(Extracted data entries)
========

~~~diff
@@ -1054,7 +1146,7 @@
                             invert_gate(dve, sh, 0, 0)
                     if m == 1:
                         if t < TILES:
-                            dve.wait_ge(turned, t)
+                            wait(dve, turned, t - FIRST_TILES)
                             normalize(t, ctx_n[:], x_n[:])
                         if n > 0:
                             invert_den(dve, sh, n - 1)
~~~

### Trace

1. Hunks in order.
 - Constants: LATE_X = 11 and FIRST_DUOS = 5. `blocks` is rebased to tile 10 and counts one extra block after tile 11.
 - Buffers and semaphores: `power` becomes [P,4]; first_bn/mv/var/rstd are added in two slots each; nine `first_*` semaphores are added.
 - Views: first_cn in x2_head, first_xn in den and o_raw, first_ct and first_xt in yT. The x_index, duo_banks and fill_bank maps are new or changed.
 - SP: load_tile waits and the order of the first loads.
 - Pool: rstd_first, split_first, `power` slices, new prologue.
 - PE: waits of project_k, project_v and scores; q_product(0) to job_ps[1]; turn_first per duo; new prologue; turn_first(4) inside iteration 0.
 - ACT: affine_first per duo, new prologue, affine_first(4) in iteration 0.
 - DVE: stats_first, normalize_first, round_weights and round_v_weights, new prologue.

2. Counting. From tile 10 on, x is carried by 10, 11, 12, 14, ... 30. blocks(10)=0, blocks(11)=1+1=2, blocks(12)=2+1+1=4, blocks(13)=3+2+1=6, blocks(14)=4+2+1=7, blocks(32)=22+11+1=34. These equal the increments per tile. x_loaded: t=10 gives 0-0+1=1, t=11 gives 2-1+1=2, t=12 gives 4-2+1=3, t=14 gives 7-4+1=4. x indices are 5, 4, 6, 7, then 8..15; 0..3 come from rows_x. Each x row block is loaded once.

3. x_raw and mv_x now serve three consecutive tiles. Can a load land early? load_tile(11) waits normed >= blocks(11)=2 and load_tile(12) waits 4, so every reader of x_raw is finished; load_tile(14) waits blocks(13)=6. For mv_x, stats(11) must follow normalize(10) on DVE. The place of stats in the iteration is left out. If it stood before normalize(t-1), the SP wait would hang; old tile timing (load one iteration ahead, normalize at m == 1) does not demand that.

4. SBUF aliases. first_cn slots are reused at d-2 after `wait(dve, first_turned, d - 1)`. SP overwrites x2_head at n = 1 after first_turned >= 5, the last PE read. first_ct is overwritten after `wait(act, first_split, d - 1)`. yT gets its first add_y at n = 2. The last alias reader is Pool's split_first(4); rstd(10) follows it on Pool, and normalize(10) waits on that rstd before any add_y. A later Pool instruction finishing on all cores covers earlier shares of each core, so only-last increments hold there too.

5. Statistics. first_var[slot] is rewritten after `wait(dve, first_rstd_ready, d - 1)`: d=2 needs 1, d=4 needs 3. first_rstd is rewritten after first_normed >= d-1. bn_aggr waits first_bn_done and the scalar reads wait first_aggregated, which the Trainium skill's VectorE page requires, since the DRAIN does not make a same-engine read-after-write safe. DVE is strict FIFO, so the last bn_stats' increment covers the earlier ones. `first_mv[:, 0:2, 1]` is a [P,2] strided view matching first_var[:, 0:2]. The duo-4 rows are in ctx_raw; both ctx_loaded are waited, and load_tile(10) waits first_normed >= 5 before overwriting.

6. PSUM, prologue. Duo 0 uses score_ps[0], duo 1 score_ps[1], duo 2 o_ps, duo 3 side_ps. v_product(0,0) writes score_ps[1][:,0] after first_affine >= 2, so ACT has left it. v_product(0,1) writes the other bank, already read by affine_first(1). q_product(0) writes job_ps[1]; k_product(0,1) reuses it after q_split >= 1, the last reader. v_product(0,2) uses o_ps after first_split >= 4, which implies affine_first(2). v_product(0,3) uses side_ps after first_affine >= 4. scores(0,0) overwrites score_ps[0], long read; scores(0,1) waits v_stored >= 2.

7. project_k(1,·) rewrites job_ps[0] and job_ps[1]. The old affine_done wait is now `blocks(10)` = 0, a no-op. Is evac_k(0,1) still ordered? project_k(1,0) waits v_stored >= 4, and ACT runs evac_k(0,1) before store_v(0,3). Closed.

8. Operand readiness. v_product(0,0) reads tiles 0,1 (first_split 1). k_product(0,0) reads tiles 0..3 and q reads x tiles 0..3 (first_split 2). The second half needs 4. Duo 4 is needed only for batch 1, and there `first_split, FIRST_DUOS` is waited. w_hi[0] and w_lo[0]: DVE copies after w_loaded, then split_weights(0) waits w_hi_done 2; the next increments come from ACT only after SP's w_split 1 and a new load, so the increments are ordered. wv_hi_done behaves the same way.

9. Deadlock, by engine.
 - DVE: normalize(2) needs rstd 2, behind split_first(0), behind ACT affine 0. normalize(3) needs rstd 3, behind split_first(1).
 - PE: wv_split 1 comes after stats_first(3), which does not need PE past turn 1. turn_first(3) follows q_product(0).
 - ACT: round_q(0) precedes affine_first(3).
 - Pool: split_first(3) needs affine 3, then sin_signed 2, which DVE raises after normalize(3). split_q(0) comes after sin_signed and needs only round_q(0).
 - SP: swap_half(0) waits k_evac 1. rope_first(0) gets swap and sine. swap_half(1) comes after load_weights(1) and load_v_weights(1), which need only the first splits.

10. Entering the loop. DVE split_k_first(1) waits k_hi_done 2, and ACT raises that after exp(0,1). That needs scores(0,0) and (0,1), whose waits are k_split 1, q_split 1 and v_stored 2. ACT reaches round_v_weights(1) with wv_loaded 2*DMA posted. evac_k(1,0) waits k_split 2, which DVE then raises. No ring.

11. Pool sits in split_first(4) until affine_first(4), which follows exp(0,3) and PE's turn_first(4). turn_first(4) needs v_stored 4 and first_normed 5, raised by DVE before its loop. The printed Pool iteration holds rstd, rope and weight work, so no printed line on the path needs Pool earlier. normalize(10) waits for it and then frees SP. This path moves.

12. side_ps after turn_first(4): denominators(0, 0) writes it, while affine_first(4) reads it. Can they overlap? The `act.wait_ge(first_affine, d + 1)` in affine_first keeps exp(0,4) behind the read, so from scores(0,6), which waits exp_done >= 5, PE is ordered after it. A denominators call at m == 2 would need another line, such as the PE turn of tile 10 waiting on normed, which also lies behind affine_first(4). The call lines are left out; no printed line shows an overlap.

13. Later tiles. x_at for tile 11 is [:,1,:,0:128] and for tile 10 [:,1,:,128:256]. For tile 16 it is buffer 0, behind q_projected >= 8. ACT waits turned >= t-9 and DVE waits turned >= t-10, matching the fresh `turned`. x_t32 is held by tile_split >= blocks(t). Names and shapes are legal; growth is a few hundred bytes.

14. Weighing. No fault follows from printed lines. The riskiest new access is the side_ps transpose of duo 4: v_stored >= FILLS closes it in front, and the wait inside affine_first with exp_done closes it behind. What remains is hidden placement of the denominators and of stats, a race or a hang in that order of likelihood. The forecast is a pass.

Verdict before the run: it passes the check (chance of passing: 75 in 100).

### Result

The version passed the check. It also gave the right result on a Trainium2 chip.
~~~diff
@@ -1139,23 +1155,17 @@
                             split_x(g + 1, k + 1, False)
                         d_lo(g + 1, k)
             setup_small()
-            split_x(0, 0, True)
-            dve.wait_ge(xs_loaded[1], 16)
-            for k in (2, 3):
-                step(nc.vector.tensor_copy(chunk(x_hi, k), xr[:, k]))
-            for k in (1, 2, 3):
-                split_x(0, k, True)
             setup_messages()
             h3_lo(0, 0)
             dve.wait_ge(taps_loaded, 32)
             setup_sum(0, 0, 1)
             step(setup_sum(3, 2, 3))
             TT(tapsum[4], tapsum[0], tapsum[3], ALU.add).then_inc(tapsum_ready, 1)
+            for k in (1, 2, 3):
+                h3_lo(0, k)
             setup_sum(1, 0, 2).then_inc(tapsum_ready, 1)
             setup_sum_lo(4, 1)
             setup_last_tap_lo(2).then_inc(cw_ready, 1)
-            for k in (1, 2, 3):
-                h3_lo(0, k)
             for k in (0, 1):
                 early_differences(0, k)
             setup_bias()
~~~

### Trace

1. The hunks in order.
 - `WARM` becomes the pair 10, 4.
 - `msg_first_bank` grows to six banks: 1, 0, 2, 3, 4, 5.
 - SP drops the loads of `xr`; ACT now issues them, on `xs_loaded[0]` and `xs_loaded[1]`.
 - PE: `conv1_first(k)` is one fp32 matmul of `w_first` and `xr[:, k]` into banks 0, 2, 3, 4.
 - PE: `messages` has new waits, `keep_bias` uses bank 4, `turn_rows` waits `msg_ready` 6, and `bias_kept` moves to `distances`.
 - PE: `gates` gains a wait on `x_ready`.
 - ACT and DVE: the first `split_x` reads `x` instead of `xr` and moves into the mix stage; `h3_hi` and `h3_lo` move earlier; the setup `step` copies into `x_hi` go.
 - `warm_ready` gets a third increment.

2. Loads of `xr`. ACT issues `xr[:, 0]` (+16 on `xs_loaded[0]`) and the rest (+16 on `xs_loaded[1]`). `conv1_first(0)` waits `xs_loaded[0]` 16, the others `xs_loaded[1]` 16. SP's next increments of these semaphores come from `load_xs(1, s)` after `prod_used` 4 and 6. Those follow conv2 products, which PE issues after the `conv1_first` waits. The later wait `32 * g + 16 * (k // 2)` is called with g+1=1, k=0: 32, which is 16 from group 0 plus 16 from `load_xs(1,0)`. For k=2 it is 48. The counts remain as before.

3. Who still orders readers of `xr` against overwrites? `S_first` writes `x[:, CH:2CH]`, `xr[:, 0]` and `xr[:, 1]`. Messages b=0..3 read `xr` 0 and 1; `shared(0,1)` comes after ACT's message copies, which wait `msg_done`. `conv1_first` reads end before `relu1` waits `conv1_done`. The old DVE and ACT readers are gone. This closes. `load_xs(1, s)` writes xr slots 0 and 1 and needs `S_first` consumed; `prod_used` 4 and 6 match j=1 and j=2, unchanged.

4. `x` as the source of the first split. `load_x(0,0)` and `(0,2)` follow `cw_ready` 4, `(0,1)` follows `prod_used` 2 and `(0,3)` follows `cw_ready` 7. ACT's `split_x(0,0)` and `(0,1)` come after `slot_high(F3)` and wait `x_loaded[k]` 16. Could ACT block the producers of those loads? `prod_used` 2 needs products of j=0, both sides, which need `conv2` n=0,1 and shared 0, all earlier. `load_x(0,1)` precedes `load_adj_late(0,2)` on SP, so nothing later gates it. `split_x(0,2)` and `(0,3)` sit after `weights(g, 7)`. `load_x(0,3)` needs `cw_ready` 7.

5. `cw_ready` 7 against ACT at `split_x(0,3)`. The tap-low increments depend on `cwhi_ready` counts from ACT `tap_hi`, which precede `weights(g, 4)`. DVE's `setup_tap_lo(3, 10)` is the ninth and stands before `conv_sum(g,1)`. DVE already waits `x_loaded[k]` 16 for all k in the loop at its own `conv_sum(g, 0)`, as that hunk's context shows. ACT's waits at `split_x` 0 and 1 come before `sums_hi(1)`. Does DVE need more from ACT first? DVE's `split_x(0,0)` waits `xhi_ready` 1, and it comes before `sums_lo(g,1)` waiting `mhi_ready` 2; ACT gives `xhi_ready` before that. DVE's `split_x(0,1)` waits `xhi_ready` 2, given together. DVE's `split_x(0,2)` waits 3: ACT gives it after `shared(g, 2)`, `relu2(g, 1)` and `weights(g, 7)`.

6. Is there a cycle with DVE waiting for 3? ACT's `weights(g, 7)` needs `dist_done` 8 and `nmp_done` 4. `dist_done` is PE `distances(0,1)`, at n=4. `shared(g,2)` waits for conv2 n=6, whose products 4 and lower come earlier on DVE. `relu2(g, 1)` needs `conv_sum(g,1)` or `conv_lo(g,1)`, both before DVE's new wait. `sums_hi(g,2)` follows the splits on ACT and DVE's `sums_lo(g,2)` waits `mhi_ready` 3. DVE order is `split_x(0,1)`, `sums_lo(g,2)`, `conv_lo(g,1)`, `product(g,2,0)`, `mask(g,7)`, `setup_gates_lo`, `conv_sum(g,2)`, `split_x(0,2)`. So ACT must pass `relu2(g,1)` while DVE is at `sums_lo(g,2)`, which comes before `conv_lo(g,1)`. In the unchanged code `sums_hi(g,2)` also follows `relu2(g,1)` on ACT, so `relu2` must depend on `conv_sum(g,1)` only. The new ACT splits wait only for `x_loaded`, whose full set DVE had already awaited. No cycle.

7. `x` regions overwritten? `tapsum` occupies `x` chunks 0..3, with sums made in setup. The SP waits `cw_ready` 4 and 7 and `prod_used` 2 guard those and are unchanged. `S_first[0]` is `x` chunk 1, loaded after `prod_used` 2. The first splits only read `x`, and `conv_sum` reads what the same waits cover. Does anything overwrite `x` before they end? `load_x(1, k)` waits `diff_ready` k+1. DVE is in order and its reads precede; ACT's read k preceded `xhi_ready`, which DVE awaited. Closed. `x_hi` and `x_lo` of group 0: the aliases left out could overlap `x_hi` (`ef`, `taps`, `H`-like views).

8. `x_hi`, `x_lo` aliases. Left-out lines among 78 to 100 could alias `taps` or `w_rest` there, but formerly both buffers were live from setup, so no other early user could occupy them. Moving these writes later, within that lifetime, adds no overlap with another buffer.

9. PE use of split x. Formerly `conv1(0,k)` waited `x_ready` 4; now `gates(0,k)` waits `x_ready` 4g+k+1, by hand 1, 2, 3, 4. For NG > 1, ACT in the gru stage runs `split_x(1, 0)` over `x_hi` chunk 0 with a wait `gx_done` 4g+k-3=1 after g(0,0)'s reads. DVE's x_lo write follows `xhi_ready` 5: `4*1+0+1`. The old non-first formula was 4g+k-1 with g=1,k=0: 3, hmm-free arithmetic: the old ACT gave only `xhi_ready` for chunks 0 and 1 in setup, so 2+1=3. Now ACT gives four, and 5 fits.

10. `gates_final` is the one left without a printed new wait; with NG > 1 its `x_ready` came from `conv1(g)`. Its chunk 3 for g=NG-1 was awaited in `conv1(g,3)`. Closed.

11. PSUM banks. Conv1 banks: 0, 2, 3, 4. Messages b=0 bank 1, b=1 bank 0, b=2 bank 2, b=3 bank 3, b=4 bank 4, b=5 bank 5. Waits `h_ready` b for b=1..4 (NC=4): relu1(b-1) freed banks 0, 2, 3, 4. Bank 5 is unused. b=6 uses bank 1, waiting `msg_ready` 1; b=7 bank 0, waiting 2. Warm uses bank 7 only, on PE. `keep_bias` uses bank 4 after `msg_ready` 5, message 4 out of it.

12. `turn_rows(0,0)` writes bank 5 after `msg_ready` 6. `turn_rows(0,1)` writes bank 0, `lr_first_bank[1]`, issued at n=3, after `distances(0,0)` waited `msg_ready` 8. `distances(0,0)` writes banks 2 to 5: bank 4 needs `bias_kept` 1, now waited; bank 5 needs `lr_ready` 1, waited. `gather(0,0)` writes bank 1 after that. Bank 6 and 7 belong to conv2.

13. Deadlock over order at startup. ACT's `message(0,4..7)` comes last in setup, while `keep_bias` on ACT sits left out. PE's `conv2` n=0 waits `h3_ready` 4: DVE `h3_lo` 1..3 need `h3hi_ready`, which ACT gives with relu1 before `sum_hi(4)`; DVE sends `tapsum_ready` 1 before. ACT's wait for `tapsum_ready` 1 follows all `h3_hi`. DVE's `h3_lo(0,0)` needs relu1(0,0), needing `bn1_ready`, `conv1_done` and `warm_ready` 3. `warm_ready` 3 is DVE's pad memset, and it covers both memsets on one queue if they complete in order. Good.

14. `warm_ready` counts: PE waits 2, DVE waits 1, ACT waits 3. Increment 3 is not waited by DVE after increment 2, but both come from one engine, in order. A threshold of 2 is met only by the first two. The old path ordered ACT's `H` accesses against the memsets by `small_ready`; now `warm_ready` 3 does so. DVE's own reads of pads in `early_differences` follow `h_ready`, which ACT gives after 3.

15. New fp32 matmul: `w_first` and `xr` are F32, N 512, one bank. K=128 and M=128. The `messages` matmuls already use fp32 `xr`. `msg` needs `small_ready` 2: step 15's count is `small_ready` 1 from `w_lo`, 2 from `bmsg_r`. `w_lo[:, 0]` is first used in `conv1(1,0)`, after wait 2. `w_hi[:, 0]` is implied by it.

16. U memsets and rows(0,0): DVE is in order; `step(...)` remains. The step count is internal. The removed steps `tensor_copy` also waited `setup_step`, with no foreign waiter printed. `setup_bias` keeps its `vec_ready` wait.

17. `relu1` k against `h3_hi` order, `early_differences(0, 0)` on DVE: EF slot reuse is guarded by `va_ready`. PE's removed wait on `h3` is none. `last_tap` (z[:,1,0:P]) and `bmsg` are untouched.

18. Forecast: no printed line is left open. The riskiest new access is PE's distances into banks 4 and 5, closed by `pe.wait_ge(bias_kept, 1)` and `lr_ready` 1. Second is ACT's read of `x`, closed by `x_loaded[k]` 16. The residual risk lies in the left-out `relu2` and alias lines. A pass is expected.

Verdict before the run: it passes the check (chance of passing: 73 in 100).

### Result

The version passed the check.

========

▶ **THE TASK**: Take the lines from the top of the data through the one that contains "2. Counting. From" and copy them exactly, leaving out every line after it.

▶ **RESPONSE AREA**:
~~~diff
@@ -1054,7 +1146,7 @@
                             invert_gate(dve, sh, 0, 0)
                     if m == 1:
                         if t < TILES:
-                            dve.wait_ge(turned, t)
+                            wait(dve, turned, t - FIRST_TILES)
                             normalize(t, ctx_n[:], x_n[:])
                         if n > 0:
                             invert_den(dve, sh, n - 1)
~~~

### Trace

1. Hunks in order.
 - Constants: LATE_X = 11 and FIRST_DUOS = 5. `blocks` is rebased to tile 10 and counts one extra block after tile 11.
 - Buffers and semaphores: `power` becomes [P,4]; first_bn/mv/var/rstd are added in two slots each; nine `first_*` semaphores are added.
 - Views: first_cn in x2_head, first_xn in den and o_raw, first_ct and first_xt in yT. The x_index, duo_banks and fill_bank maps are new or changed.
 - SP: load_tile waits and the order of the first loads.
 - Pool: rstd_first, split_first, `power` slices, new prologue.
 - PE: waits of project_k, project_v and scores; q_product(0) to job_ps[1]; turn_first per duo; new prologue; turn_first(4) inside iteration 0.
 - ACT: affine_first per duo, new prologue, affine_first(4) in iteration 0.
 - DVE: stats_first, normalize_first, round_weights and round_v_weights, new prologue.

2. Counting. From tile 10 on, x is carried by 10, 11, 12, 14, ... 30. blocks(10)=0, blocks(11)=1+1=2, blocks(12)=2+1+1=4, blocks(13)=3+2+1=6, blocks(14)=4+2+1=7, blocks(32)=22+11+1=34. These equal the increments per tile. x_loaded: t=10 gives 0-0+1=1, t=11 gives 2-1+1=2, t=12 gives 4-2+1=3, t=14 gives 7-4+1=4. x indices are 5, 4, 6, 7, then 8..15; 0..3 come from rows_x. Each x row block is loaded once.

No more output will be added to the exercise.